Beauvais and Ambrose were wronged by the Manitoba government and the institutions they were supposed to trust, Kinew said. The province of Manitoba made a terrible mistake and the government is accepting responsibility, he said.
“What happened to you cannot be undone, but it must be acknowledged and it must be atoned for,” Kinew told the men and their family members seated in the gallery.
“While we cannot take back the series of failures that caused your pain, we can perhaps make things a little easier for you now in offering our sincere regret in response to the questions you have long asked.
“On behalf of the Manitoba government, we sincerely apologize for our failure to care for you, to protect you, to ensure that you would grow up with the love of the families who welcomed you into this world.”
The premier also apologized to the Beauvais and Ambrose families for being deprived of their rightful inheritance, culture, identity and family.
“For these things, we are sorry,” Kinew said.
The two families are beginning to know each other, and it has been a positive, emotionally charged experience, said Beauvais’ daughter Taryn.
“No one is losing anything by this, but our family is just expanding and growing, and we’re just looking forward to the future and getting to know each other even more,” she said.
MIKE DEAL / FREE PRESS
Premier Wab Kinew shakes Richard Beauvais’s hand after apologizing to him and Edward Ambrose (left) Thursday afternoon in the Manitoba Legislative Building.
“This has been a really beautiful blending of families, and everyone is so loving and everyone just has the biggest hearts.”
Lawyer Bill Gange, who represents both men, was scheduled to meet with provincial justice officials late Thursday afternoon and intended to discuss possible reparations for the hospital error.
The men should be entitled to a financial settlement, but there is no legal recourse at the provincial level, Gange explained previously. The statute of limitations on cases such as this one has expired.

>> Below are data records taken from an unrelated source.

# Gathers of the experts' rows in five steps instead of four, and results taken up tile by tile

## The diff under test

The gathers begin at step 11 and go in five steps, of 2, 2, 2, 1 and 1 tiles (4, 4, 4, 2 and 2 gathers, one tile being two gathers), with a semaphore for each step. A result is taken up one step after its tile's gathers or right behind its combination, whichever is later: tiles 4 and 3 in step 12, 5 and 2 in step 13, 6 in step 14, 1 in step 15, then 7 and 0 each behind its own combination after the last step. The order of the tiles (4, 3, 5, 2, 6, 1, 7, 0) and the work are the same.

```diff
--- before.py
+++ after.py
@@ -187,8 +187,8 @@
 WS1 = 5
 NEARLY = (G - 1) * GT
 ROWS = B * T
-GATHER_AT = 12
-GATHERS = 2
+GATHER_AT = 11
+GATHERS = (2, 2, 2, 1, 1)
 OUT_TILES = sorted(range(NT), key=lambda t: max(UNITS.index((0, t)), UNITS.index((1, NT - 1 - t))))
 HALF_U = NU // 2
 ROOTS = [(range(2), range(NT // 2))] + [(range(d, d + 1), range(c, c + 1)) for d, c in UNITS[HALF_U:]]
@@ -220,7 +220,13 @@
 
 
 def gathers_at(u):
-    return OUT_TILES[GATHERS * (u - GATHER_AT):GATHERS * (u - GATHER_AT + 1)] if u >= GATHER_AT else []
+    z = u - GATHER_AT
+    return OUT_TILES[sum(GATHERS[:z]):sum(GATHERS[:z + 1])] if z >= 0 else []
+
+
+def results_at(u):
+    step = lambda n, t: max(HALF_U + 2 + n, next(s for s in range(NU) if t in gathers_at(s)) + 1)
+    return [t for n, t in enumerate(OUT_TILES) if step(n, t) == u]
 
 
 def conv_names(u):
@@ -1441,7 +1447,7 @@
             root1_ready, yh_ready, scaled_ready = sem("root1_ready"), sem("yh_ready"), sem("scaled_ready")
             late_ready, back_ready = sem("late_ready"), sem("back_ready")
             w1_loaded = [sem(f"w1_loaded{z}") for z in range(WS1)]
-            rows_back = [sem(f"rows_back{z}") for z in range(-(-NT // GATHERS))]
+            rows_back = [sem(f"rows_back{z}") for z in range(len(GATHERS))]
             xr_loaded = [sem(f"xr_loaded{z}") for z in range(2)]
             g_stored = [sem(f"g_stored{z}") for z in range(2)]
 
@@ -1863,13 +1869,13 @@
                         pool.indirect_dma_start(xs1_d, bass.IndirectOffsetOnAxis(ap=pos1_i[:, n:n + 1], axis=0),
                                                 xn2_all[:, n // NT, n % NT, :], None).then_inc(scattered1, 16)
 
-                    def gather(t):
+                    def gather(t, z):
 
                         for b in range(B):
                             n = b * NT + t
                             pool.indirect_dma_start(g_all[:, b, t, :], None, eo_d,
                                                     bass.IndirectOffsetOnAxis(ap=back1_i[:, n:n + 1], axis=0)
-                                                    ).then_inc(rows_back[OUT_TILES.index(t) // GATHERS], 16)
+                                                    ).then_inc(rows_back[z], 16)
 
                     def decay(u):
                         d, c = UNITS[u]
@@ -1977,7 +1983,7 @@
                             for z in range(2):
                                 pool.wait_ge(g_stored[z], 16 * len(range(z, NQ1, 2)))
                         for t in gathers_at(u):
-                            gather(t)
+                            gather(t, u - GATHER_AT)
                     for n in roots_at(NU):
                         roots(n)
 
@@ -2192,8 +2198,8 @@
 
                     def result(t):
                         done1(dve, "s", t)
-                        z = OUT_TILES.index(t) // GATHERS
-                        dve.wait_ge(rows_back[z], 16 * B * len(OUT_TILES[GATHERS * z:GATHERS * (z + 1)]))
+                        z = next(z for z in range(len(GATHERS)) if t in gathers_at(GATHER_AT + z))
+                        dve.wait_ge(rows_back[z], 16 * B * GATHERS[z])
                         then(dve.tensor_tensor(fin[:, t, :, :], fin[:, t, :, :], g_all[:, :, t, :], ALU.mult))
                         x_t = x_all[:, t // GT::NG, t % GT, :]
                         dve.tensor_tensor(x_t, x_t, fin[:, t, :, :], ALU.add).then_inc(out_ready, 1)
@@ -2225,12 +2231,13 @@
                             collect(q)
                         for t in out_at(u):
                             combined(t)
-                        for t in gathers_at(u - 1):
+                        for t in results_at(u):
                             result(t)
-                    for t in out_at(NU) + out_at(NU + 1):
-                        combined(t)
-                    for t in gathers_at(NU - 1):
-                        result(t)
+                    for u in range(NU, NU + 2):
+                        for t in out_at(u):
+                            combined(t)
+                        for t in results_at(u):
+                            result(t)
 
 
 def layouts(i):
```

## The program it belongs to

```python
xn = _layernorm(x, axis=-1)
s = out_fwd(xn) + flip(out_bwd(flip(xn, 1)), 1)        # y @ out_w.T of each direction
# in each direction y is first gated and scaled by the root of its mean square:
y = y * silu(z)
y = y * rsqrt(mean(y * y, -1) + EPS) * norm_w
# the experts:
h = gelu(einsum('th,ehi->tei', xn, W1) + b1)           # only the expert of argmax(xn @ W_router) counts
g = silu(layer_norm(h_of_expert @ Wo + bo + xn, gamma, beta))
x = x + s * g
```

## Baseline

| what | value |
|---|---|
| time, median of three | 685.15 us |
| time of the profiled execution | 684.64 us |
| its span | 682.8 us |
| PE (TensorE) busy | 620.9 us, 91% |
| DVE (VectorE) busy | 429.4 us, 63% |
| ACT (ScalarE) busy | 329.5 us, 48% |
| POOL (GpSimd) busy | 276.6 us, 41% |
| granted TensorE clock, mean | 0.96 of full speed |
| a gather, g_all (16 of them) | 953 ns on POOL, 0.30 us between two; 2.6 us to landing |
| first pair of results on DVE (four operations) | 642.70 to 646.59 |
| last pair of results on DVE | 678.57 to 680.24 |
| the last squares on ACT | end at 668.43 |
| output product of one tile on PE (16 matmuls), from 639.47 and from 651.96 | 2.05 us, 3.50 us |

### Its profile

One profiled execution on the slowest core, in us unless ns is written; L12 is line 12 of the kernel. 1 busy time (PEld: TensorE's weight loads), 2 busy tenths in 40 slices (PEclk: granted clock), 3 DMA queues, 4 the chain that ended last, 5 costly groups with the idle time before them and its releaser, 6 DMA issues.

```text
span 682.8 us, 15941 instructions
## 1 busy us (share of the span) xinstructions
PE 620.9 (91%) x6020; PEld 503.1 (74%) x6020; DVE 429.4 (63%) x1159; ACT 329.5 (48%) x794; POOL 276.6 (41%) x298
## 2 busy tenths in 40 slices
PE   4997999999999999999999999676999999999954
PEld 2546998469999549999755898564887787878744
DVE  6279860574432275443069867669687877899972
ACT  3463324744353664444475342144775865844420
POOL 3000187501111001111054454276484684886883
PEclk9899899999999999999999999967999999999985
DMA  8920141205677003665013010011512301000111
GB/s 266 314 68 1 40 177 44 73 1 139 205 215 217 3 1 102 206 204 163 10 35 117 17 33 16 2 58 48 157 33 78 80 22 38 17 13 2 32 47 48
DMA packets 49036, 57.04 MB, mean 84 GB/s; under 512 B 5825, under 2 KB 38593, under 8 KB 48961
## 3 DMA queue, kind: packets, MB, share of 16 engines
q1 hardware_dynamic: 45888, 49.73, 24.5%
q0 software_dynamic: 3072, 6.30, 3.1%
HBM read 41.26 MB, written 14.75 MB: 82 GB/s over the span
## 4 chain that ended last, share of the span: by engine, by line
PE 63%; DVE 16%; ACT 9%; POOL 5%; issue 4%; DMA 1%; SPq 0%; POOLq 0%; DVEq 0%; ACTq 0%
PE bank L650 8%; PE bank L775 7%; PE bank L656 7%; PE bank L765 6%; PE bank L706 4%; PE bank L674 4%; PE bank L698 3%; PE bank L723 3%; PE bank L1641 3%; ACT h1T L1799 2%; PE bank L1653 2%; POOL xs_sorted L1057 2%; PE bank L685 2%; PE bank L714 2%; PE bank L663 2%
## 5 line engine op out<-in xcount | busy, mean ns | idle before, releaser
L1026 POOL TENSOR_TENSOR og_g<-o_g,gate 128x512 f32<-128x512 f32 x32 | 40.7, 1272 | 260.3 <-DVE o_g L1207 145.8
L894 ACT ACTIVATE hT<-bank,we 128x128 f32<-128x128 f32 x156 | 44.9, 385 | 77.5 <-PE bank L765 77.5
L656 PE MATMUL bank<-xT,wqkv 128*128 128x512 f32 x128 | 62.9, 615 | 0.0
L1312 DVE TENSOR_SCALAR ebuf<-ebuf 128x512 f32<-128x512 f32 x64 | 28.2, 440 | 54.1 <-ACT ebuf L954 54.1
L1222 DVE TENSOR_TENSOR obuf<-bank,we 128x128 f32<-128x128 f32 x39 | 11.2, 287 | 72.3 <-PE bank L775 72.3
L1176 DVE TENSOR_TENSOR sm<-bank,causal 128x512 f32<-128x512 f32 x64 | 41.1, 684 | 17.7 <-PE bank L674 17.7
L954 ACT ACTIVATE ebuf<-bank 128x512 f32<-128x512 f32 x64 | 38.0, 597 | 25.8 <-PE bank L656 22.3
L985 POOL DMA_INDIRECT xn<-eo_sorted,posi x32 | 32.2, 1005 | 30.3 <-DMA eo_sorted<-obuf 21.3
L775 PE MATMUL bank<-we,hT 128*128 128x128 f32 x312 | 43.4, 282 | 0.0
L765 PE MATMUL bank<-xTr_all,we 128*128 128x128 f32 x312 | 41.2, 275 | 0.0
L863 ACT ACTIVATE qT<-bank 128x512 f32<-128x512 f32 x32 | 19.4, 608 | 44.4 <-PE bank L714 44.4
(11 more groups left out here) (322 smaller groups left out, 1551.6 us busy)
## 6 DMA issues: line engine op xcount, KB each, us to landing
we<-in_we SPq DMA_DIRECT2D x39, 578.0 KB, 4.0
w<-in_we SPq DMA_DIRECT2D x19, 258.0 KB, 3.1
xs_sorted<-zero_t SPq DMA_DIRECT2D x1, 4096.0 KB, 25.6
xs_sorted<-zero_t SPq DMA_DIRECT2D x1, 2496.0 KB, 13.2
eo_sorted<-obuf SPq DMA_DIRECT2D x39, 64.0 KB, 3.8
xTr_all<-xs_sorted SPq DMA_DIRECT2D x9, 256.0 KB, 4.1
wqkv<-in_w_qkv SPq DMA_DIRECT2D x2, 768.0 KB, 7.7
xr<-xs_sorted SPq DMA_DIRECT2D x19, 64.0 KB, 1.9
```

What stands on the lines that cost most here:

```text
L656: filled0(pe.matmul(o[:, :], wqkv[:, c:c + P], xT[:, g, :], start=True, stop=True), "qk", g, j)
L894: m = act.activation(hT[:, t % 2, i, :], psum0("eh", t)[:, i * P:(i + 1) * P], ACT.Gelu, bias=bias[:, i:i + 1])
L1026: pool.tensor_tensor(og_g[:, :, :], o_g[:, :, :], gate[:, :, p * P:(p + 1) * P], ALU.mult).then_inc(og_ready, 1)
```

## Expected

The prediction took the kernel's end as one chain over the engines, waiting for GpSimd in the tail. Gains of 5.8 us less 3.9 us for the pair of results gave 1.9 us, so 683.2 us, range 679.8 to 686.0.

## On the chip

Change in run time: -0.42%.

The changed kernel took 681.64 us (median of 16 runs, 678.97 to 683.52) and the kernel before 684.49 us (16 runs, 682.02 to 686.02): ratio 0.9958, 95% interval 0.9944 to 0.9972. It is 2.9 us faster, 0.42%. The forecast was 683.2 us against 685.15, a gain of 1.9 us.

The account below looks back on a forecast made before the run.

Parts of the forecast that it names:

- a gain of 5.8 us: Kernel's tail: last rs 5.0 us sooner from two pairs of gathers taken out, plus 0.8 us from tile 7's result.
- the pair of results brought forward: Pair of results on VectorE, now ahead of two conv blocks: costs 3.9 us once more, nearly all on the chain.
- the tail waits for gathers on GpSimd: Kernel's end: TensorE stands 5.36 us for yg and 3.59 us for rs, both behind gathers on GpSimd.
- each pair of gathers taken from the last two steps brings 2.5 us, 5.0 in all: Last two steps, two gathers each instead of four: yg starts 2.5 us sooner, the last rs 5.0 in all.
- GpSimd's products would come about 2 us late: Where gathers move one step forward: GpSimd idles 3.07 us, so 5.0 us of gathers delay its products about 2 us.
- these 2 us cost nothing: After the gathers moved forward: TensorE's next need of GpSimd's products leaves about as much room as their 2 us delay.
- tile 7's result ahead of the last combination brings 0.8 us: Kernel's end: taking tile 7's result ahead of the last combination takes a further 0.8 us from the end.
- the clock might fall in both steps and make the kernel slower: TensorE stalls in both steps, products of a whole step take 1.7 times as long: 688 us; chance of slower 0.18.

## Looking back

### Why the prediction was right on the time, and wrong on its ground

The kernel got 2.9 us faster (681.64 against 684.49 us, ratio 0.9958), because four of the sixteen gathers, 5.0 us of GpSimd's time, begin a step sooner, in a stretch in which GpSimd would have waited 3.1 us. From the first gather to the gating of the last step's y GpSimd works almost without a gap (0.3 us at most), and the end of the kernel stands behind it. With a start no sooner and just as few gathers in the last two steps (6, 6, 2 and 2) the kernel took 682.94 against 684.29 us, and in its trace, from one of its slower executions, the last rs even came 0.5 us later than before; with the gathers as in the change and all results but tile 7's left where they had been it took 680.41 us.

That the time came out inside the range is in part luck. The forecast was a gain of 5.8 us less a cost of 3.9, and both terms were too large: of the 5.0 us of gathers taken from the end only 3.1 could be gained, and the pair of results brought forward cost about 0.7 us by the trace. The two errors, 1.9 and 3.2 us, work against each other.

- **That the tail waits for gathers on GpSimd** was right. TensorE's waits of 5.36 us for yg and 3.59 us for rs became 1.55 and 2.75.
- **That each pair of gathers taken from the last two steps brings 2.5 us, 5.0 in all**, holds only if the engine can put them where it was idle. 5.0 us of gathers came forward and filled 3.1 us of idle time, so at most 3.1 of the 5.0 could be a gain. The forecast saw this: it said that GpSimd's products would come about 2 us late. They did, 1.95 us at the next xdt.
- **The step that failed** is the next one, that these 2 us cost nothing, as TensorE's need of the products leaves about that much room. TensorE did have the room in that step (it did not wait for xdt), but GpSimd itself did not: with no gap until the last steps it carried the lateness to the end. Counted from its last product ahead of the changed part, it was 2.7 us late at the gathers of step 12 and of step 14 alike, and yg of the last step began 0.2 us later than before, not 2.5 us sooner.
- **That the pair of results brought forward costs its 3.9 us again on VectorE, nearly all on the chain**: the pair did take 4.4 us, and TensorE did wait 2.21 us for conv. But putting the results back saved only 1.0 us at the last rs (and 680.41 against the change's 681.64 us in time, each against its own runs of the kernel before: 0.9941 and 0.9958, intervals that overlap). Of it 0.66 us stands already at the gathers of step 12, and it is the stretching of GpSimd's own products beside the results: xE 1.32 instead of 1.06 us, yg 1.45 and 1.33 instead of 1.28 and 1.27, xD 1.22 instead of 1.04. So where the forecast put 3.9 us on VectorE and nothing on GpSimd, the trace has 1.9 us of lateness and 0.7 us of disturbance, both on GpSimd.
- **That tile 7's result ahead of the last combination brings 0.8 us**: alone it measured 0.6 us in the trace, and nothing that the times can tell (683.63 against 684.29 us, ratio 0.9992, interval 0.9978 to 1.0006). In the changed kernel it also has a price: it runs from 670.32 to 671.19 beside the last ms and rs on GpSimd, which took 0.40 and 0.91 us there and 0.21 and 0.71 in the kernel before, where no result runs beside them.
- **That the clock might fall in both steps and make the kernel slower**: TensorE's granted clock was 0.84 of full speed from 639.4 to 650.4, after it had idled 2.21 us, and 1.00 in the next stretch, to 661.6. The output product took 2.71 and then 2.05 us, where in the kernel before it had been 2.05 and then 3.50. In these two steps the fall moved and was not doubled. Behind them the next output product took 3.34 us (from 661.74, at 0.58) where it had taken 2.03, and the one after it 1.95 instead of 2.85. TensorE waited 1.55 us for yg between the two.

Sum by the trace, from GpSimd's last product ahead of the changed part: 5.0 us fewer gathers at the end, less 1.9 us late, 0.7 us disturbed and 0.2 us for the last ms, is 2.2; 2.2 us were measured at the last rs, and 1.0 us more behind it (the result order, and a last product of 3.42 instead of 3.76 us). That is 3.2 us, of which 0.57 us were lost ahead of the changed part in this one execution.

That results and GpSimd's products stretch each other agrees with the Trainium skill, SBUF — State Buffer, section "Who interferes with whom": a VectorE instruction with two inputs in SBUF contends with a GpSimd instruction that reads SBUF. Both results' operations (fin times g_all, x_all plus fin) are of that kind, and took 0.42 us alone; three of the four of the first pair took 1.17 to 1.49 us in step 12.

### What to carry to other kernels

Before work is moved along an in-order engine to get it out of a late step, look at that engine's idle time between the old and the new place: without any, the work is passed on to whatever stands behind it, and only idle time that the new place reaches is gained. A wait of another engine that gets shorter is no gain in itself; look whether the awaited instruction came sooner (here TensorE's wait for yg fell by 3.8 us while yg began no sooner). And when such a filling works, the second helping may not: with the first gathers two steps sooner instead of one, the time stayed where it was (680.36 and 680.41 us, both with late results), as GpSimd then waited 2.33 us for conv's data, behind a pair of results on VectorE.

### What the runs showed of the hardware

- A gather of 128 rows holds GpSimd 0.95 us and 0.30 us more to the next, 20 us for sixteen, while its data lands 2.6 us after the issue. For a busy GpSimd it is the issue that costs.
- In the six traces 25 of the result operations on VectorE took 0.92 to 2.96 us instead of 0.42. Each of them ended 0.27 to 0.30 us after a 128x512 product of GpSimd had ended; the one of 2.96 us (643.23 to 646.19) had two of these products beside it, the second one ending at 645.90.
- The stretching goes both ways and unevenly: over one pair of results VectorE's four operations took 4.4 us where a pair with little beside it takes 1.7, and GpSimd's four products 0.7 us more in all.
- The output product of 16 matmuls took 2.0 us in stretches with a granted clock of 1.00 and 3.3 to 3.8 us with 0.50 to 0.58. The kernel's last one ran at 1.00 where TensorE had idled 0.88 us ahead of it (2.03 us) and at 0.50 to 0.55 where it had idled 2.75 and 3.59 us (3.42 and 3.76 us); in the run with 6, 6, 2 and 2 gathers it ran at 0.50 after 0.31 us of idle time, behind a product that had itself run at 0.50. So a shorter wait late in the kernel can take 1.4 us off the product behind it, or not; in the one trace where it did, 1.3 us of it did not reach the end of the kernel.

“Given the very heartfelt speech that the premier gave, I am confident that we’ll be able to work something out,” Gange said.
Kinew said the province will be there for Beauvais and Ambrose to support next steps, when it is appropriate.
“It’s words and actions from here on in, so what those actions look like, we’ll come to a shared understanding with Ed and Richard,” the premier said.
The government is open to looking at possible systemic problems that contributed to children being switched at birth in the past, he added.
“We’d want to figure out where we go from here and ensure that those steps are taken today but, of course, to do right by anyone who’s been harmed in the past,” he said.
There are two other known cases of babies switched at birth in a Manitoba hospital.
Garden Hill residents Luke Monias and Norman Barkman received an undisclosed amount of compensation after DNA tests proved in 2015 they were switched at birth at the federally run Norway House Indian Hospital in 1975.
Leon Swanson and David Tait Jr. were also sent home with the wrong parents that year, DNA revealed in 2016.